There was another, more unusual menace: fire rafts. In preparation for this possibility, the area around each gun on Farragut's flagship, the Hartford, had been strewn with sand and ashes, so the sailors wouldn’t slip on
their own blood. Even so, when the Hartford ran aground, it took all of Farragut's exhorting and all of the ship’s efforts to put out the deathly blaze.
On the 25th, Farragut surveyed the
situation and liked what he saw. The Confederate Navy in the harbor was over as
a fighting force. The city’s natives came out in great numbers to shout their
defiance, but Farragut knew he had time on his hand, and by the 29th
all resistance in the area was snuffed out.

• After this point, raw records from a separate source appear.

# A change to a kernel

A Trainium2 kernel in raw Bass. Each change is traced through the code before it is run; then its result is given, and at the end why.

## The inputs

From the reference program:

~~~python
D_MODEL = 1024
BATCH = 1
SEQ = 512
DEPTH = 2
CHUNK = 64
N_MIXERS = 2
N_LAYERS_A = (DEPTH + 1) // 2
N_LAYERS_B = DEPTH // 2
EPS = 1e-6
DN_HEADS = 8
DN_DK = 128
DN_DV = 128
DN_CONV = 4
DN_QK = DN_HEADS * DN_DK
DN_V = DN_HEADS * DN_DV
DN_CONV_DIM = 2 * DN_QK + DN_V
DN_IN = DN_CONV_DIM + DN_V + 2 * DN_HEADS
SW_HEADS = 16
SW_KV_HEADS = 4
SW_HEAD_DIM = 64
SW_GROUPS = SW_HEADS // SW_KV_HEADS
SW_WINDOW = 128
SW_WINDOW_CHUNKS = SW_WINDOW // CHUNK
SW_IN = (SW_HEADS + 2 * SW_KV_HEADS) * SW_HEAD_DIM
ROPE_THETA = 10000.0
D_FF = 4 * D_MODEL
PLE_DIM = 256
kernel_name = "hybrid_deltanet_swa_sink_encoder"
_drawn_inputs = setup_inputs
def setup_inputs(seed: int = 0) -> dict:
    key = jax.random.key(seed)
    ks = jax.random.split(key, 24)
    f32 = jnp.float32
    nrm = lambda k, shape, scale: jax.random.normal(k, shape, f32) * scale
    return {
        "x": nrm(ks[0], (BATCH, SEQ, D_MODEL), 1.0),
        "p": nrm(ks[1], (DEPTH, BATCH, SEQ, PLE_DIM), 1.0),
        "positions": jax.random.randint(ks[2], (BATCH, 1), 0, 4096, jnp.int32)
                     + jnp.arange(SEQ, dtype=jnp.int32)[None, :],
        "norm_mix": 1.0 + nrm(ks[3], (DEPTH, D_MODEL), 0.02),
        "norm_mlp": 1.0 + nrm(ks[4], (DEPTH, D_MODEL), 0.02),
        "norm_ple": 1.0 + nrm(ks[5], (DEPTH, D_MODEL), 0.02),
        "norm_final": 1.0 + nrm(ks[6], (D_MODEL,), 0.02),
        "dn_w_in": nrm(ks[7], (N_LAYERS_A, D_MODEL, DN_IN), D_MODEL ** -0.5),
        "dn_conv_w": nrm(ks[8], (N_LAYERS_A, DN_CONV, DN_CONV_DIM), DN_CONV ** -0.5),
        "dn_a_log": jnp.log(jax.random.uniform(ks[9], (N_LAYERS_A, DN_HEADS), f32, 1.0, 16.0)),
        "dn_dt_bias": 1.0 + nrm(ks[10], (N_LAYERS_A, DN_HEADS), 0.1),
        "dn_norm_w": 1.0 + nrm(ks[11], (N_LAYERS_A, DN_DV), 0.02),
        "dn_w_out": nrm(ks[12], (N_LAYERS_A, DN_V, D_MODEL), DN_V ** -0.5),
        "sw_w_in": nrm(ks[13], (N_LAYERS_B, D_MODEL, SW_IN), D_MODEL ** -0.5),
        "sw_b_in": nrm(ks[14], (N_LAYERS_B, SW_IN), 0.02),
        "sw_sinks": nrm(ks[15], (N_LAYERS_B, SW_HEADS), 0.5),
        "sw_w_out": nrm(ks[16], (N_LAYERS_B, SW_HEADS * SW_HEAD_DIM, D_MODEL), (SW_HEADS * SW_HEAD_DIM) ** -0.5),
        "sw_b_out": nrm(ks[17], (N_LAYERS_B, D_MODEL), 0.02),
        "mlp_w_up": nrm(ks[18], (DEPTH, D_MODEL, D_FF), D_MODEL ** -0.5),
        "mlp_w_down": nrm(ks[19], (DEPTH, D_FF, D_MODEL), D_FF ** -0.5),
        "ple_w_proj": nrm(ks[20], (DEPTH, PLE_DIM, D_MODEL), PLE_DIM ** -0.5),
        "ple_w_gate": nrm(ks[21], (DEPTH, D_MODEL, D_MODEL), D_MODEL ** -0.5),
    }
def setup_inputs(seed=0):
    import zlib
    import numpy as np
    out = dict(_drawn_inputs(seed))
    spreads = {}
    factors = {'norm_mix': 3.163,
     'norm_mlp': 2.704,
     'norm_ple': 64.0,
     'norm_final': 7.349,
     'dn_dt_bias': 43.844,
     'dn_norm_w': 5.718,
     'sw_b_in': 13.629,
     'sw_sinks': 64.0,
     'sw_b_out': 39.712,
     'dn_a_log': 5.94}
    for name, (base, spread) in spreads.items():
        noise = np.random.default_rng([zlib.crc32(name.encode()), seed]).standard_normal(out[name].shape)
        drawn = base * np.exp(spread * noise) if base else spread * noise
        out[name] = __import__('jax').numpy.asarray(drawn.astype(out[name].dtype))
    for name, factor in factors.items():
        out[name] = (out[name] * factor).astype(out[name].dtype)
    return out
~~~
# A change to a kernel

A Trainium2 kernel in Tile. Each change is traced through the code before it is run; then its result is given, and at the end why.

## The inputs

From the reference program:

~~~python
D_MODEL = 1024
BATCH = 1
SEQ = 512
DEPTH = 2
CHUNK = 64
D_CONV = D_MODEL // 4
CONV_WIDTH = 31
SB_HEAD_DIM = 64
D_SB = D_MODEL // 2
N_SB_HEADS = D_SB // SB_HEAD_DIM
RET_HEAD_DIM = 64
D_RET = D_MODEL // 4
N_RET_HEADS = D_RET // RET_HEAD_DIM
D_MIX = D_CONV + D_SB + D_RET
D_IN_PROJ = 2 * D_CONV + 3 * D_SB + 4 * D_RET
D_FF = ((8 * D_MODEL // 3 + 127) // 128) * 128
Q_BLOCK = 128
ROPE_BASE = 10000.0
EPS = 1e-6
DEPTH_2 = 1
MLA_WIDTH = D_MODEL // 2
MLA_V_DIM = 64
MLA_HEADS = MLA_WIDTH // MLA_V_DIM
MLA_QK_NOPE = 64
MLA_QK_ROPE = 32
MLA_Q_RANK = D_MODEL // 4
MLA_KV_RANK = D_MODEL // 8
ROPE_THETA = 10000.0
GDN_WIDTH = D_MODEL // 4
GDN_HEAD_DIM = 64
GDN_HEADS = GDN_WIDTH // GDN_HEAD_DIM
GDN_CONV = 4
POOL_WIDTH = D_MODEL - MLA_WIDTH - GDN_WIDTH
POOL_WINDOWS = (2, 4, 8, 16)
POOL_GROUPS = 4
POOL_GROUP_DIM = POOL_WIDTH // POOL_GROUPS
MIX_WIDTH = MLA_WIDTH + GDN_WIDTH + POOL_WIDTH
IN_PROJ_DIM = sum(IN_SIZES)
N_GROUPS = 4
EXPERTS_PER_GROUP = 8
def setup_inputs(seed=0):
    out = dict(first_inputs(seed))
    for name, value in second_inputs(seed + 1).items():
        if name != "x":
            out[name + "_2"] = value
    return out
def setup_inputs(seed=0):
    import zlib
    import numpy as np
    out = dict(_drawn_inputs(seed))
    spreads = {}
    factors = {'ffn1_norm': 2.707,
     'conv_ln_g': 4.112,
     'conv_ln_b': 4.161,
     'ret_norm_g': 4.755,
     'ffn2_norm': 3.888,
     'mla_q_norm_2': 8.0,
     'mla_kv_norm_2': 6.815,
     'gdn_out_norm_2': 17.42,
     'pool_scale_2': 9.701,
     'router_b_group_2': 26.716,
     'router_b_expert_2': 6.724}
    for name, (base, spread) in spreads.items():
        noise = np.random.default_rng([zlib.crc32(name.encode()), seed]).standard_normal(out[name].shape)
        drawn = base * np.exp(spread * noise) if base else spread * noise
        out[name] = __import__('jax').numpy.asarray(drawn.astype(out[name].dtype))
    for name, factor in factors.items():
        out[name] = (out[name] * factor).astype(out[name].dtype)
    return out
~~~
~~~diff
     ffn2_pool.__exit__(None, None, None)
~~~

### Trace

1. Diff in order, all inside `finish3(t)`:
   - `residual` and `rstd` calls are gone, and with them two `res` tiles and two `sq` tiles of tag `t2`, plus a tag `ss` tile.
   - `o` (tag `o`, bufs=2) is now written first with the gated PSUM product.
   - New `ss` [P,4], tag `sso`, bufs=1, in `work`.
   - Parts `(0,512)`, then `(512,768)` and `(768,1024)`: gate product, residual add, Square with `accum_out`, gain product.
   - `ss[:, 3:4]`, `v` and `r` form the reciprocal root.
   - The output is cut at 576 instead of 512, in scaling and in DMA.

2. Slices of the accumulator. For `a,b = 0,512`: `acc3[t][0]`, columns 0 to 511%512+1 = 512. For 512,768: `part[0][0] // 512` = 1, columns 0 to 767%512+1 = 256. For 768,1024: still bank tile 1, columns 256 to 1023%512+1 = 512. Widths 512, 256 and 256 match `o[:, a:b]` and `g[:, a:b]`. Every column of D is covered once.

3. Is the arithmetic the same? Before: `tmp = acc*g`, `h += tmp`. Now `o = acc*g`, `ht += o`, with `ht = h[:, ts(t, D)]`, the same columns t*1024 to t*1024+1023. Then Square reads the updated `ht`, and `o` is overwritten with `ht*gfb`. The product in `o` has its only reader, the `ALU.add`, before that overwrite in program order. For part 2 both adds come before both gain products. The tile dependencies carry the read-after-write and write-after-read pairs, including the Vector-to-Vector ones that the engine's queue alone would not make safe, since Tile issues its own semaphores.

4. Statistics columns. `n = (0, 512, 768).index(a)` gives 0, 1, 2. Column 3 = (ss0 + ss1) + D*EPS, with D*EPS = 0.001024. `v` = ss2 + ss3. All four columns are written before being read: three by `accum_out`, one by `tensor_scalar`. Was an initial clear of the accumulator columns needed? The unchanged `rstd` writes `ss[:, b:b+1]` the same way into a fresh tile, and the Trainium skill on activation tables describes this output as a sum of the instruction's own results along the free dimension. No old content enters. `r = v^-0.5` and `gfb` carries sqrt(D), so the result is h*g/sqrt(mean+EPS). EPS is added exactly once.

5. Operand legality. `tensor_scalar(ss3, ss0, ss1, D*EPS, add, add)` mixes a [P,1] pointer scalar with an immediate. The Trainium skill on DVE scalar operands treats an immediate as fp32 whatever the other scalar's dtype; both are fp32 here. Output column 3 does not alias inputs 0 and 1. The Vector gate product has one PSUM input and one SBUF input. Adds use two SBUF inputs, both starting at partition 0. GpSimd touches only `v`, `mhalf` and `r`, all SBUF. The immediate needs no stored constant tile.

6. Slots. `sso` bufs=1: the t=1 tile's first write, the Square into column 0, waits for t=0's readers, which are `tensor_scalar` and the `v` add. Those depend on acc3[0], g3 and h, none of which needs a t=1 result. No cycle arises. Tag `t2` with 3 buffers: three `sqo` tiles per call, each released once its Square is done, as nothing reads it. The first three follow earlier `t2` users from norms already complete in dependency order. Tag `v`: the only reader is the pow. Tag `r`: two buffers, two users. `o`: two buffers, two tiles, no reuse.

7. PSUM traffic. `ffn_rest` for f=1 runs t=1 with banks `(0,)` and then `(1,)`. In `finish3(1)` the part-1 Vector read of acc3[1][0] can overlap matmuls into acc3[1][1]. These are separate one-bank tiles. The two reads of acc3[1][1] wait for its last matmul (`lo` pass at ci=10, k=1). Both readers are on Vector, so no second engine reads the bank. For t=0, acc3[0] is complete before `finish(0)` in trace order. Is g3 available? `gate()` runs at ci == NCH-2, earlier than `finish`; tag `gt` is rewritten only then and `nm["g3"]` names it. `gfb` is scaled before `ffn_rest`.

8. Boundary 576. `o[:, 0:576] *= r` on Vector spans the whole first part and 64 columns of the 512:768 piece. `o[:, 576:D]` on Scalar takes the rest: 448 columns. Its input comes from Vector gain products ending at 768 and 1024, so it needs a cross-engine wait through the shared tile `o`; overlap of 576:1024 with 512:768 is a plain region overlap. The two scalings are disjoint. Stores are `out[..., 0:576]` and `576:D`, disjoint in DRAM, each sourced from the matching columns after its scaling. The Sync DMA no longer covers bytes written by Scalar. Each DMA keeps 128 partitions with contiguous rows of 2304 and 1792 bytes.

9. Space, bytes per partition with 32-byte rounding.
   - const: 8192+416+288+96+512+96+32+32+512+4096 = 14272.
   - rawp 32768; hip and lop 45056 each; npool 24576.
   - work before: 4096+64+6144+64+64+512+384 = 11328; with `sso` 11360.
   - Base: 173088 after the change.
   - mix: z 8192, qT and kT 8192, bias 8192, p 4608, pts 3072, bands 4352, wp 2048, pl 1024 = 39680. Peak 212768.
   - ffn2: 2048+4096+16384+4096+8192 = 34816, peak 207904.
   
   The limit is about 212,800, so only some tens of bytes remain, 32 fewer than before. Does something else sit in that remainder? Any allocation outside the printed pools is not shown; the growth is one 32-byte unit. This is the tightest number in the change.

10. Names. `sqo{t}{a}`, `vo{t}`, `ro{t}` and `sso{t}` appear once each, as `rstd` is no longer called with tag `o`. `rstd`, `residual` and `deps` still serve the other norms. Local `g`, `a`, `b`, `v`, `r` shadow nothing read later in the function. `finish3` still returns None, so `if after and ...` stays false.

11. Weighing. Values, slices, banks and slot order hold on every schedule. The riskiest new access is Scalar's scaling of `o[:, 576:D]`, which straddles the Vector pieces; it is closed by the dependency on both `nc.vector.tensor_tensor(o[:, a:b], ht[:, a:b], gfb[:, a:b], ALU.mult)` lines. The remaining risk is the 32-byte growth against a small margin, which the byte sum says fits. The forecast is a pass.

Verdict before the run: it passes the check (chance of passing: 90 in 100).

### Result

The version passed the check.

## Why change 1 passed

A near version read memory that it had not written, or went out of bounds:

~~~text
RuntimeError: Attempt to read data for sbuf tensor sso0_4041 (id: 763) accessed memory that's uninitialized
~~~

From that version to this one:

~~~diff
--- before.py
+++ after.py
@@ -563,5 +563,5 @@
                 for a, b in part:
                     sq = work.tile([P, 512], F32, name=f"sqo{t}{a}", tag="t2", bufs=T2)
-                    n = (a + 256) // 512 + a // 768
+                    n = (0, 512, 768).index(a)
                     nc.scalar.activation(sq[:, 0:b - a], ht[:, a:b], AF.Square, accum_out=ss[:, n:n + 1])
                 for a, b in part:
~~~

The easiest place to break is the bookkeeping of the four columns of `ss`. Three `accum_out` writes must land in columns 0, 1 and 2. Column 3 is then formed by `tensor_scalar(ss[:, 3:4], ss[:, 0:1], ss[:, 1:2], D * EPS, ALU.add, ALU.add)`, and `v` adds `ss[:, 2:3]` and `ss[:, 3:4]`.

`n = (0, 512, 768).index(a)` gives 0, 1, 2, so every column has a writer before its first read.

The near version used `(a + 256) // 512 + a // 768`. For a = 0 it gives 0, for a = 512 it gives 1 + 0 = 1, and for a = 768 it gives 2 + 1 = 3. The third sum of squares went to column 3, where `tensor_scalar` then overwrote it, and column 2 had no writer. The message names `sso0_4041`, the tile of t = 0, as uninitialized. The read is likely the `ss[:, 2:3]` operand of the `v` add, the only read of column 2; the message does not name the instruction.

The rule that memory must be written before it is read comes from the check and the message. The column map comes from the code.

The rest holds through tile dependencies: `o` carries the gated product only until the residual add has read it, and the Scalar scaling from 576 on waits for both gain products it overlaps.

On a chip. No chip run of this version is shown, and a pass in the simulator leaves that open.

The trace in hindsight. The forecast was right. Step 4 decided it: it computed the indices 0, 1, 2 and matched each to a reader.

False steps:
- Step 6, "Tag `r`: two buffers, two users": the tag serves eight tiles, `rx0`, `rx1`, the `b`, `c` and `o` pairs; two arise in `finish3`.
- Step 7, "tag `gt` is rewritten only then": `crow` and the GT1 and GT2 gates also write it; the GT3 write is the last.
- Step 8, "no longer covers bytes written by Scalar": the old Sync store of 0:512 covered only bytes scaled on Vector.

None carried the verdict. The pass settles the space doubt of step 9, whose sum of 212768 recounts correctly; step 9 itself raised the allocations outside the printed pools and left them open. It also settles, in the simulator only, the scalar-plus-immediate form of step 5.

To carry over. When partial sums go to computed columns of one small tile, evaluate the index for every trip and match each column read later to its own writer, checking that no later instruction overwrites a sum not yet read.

The loss of New Orleans was a major blow to the
Confederacy. Napoleon III of France had been so anxious to dismember the Union that
he had been willing to recognize the Confederate government on his own. After
Farragut’s victory, however, he would do so only in league with Great Britain, and
that became a less and less likely prospect after the Battle of Antietam and
Abraham Lincoln’s issuance of the Emancipation Proclamation.
Moreover, the reign of “King
Cotton” was in serious danger with the loss of its great depot; desperately
needed beef and supplies could no longer move freely near the coast; and points
farther up the Mississippi, such as Vicksburg, were now suddenly, shockingly
vulnerable. In another year and a half, Porter and General Ulysses S. Grant
would carry out an even more daring collaboration between land and sea forces
than the one in which Farragut and Butler had acted to bring down New Orleans. That Vicksburg campaign split the Confederacy again in two--or, as Lincoln so memorably put it, "And so The Father of Waters flows again unvexed to the sea."